Understanding the risk factors helps the practitioner to establish a diagnosis and to determine how to interpret tests. For example, understanding risk factor analysis may help in the management of a 55-year-old woman with carotid insufficiency. If the patient has risk factors for a carotid arterial plaque (such as diabetes, hypertension, and hyperlipidemia) and complains of transient episodes of extremity weakness or numbness, she may have either an embolic or thrombotic disease mechanism.
CLINICAL PEARLS
Being able to assess risk factors helps to guide testing and develop the differential diagnosis.

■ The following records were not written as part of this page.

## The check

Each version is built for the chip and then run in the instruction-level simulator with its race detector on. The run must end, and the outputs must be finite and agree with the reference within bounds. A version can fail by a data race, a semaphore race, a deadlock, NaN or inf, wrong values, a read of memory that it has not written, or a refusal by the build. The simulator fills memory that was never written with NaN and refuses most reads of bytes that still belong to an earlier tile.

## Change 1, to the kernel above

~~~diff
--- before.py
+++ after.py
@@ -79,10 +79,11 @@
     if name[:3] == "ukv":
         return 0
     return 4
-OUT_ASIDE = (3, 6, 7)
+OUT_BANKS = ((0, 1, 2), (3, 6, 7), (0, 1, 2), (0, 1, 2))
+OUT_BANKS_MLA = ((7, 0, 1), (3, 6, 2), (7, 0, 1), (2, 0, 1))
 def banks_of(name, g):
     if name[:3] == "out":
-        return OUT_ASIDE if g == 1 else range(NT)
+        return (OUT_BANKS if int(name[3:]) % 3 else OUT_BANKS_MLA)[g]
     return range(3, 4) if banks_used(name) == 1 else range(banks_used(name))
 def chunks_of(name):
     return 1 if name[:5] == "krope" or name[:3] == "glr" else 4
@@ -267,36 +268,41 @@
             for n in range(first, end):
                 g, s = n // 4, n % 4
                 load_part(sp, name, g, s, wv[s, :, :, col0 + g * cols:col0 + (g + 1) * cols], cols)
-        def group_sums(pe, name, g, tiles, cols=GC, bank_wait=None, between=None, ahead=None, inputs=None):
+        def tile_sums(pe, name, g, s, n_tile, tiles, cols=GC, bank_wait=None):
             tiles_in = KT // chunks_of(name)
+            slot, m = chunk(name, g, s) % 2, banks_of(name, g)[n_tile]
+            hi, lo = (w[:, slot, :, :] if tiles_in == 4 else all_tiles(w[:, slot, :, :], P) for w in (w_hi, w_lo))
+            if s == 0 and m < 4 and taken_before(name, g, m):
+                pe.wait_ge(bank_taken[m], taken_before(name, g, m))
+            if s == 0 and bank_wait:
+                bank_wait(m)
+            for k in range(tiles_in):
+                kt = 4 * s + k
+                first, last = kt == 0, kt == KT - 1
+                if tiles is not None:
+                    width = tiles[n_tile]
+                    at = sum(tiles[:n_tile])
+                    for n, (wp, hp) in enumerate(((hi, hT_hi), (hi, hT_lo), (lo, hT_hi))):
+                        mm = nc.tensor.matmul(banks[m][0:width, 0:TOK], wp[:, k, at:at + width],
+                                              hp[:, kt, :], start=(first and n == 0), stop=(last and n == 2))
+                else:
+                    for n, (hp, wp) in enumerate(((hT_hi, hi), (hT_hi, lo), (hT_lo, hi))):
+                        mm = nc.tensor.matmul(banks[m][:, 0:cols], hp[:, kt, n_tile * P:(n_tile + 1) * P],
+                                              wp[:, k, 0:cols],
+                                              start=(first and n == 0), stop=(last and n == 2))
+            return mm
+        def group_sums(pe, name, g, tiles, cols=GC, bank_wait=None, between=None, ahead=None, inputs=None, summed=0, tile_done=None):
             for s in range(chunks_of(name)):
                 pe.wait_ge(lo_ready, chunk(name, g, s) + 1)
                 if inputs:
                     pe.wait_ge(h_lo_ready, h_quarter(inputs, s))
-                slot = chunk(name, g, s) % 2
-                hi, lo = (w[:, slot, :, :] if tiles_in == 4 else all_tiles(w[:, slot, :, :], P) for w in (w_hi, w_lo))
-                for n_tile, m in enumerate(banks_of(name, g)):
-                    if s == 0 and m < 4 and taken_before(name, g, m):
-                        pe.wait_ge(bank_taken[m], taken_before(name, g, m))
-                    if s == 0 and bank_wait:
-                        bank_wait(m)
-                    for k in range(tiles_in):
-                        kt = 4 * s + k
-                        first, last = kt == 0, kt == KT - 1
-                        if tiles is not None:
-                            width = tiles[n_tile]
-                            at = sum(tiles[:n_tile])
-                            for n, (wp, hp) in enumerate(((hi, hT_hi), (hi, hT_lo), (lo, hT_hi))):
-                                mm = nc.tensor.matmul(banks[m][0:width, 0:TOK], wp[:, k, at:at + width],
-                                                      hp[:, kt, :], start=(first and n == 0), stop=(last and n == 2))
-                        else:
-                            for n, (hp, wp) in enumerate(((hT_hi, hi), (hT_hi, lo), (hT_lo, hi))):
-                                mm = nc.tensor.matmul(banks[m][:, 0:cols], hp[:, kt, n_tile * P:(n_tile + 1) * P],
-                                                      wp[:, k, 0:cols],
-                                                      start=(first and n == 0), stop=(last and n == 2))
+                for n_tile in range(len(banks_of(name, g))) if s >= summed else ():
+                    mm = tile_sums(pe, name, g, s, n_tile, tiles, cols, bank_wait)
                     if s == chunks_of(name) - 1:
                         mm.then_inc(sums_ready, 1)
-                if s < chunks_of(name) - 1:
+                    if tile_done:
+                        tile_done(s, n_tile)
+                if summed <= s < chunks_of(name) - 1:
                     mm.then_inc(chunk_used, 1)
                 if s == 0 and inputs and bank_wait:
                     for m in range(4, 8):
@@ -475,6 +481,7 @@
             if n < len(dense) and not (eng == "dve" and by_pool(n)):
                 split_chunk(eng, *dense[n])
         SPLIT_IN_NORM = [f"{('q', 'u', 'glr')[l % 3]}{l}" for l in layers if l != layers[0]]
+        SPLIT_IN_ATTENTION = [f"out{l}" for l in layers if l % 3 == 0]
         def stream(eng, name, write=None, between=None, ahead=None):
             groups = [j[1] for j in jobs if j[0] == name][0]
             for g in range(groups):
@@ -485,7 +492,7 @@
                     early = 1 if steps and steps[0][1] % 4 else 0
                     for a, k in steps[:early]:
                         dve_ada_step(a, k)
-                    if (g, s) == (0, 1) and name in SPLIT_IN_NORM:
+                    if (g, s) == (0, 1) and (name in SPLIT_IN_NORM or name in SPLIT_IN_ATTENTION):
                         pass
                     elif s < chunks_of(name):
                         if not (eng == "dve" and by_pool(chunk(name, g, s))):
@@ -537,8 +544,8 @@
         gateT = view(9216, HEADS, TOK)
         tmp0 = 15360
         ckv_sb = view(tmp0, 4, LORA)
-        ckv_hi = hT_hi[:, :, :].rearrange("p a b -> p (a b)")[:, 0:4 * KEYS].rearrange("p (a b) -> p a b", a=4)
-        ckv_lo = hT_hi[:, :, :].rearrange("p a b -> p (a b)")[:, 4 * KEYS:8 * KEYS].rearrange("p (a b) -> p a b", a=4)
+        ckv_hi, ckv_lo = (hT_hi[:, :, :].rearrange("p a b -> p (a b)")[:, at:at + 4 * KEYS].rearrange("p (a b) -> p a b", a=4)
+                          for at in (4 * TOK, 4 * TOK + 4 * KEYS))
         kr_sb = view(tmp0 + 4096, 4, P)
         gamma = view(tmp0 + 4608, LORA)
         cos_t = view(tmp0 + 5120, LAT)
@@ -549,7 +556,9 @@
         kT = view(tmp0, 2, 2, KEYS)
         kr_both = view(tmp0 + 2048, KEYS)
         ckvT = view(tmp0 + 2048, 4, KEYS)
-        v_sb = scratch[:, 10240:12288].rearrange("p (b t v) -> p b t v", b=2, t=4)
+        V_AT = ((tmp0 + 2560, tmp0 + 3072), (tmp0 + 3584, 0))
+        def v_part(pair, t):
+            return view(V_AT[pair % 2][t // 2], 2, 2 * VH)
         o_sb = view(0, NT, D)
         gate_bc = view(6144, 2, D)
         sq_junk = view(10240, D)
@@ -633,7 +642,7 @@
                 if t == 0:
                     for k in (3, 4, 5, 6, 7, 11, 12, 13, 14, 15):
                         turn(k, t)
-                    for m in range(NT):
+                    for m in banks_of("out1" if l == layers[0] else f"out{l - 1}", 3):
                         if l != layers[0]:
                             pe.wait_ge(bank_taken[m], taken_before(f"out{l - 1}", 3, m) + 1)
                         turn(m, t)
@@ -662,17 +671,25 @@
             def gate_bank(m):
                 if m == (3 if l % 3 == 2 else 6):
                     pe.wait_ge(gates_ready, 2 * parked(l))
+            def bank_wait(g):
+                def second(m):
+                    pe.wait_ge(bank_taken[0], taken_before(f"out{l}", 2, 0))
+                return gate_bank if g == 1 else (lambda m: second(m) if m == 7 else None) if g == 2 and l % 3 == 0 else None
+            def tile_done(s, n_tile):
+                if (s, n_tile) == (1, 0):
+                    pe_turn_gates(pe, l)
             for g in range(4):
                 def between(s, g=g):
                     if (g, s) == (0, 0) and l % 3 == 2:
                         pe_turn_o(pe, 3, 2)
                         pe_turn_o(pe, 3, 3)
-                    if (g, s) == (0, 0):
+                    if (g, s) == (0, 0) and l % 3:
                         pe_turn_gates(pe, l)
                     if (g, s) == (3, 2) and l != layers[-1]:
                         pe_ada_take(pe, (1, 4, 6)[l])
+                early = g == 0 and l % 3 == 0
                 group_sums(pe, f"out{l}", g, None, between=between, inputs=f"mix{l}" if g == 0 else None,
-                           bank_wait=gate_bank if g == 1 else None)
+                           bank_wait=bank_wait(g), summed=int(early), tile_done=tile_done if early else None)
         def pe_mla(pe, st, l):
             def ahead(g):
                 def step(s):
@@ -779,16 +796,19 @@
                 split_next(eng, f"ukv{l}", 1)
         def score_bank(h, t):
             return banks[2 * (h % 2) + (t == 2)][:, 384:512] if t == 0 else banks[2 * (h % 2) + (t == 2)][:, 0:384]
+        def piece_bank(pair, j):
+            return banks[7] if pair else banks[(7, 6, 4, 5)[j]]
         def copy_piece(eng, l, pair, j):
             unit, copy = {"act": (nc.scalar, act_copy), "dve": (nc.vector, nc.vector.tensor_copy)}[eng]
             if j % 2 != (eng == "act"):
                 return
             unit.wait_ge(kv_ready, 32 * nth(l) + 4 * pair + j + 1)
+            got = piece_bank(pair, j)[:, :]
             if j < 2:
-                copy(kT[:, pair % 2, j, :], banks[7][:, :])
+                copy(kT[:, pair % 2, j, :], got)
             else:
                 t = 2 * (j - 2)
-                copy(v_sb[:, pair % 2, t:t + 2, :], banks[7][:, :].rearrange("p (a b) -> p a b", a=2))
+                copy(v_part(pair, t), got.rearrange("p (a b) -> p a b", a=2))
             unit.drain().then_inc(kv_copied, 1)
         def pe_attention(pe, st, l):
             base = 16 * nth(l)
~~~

6. What Are the Complications Associated with the Disease Process?
Clinicians must be cognizant of the complications of a disease, so that they will understand how to follow and monitor the patient. Sometimes the student will have to make the diagnosis from clinical clues and then apply his or her knowledge of the consequences of the pathologic process. For example, “A 26-year-old man complains of severe throbbing headache with clear nasal drainage.” If the patient has had similar episodes, this is likely a cluster headache. However, if the phrase is added, “The patient is noted to have dilated pupils and tachycardia,” then he is likely a user of cocaine. Understanding the types of consequences also helps the clinician to be aware of the dangers to a patient. Cocaine intoxication has far different consequences such as myocardial infarction, stroke, and malignant hypertension.
7. What Is the Best Therapy?
To answer this question, not only do clinicians need to reach the correct diagnosis and assess the severity of the condition, but they must also weigh the situation to determine the appropriate intervention. For the student, knowing exact dosages is not as important as understanding the best medication, route of delivery, mechanism of action, and possible complications. It is important for the student to be able to verbalize the diagnosis and the rationale for the therapy.
CLINICAL PEARLS
Therapy should be logically based on the severity of disease and the specific diagnosis. An exception to this rule is in an emergent situation such as respiratory failure or shock when the patient needs treatment even as the etiology is being investigated.
SUMMARY
1. There is no replacement for a meticulous history and physical examination.
2. There are four steps in the clinical approach to the neurology patient: Making the diagnosis, assessing severity, treating based on severity, and following the response.
3. There are seven questions that help to bridge the gap between the textbook and the clinical arena.
REFERENCES
Folstein MF, Folstein SE, McHugh PR. Mini-mental state: a practical method for grading the state of patients for the clinician. J Psychiatr Res. 1975;12:189-198.
Simon R, Greenberg D, Aminoff M. The neurological examination. In: Simon R, Greenberg D, Aminoff M, eds. Clinical Neurology, 7th ed. New York, NY: McGraw-Hill Publishers; 2009.